[Data items]
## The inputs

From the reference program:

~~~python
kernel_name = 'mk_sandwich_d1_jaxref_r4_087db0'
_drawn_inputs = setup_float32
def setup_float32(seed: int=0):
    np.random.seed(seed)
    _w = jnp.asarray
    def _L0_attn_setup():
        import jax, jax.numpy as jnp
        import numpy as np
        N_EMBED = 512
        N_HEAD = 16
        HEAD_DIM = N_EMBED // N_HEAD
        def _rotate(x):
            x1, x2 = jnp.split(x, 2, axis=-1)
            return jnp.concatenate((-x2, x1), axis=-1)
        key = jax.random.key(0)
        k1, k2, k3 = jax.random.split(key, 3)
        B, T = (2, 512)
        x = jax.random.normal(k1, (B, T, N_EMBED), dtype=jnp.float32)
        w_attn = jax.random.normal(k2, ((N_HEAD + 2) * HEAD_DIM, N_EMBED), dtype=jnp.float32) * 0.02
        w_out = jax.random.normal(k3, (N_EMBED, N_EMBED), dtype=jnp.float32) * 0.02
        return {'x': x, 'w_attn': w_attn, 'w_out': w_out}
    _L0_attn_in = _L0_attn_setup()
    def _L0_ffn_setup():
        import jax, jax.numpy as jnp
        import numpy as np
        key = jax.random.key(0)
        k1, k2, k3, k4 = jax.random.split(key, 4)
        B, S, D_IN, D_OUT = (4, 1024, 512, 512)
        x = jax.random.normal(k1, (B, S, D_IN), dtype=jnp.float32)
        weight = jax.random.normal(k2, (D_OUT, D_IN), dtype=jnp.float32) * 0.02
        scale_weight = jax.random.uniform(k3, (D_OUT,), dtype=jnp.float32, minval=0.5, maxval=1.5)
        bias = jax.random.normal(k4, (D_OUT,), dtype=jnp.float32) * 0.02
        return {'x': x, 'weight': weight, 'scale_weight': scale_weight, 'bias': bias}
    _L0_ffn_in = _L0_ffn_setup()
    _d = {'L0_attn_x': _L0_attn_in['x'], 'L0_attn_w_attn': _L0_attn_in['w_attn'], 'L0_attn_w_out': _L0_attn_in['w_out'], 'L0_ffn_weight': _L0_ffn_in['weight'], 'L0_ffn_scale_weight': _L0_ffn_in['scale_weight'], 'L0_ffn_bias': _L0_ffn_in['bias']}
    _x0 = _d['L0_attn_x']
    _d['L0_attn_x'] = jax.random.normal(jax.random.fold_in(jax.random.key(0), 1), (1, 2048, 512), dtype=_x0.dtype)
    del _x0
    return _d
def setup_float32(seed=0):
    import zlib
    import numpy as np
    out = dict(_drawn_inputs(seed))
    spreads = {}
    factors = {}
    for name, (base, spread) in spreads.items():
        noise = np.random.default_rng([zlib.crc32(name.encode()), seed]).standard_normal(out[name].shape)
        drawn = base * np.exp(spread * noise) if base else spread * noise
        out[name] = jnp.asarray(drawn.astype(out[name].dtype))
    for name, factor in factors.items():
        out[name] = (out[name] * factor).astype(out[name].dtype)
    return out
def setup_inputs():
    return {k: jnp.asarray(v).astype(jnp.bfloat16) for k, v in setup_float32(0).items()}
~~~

▶ _TASK DIRECTIONS_: Among the lines above, find the ones containing "seed" and copy them.

▶ _WRITTEN REPLY_:
def setup_float32(seed: int=0):
    np.random.seed(seed)
def setup_float32(seed=0):
    out = dict(_drawn_inputs(seed))
        noise = np.random.default_rng([zlib.crc32(name.encode()), seed]).standard_normal(out[name].shape)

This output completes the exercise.